#### Data for review ####

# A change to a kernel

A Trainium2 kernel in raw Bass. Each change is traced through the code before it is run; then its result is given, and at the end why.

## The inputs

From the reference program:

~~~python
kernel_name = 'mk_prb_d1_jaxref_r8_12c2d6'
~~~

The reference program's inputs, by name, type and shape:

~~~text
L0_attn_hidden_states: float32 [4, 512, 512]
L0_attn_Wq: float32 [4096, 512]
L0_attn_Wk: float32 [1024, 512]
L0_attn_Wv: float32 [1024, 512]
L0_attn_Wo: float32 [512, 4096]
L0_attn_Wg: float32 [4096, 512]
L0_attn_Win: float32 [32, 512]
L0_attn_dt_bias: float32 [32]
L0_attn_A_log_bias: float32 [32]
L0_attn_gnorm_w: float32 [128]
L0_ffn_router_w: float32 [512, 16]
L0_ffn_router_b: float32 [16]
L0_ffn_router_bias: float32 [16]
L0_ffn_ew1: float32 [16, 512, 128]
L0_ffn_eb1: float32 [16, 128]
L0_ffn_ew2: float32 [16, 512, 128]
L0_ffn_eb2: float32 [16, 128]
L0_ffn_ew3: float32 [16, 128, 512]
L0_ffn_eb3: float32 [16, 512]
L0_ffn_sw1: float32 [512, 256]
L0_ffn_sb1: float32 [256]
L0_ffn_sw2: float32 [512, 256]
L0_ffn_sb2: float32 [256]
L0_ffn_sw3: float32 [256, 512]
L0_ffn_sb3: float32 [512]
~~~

####

## Work instruction
Every record should be given again exactly.

## Answer below
# A change to a kernel

A Trainium2 kernel in raw Bass. Each change is traced through the code before it is run; then its result is given, and at the end why.

## The inputs

From the reference program:

~~~python
kernel_name = 'mk_prb_d1_jaxref_r8_12c2d6'
~~~

The reference program's inputs, by name, type and shape:

~~~text
L0_attn_hidden_states: float32 [4, 512, 512]
L0_attn_Wq: float32 [4096, 512]
L0_attn_Wk: float32 [1024, 512]
L0_attn_Wv: float32 [1024, 512]
L0_attn_Wo: float32 [512, 4096]
L0_attn_Wg: float32 [4096, 512]
L0_attn_Win: float32 [32, 512]
L0_attn_dt_bias: float32 [32]
L0_attn_A_log_bias: float32 [32]
L0_attn_gnorm_w: float32 [128]
L0_ffn_router_w: float32 [512, 16]
L0_ffn_router_b: float32 [16]
L0_ffn_router_bias: float32 [16]
L0_ffn_ew1: float32 [16, 512, 128]
L0_ffn_eb1: float32 [16, 128]
L0_ffn_ew2: float32 [16, 512, 128]
L0_ffn_eb2: float32 [16, 128]
L0_ffn_ew3: float32 [16, 128, 512]
L0_ffn_eb3: float32 [16, 512]
L0_ffn_sw1: float32 [512, 256]
L0_ffn_sb1: float32 [256]
L0_ffn_sw2: float32 [512, 256]
L0_ffn_sb2: float32 [256]
L0_ffn_sw3: float32 [256, 512]
L0_ffn_sb3: float32 [512]
~~~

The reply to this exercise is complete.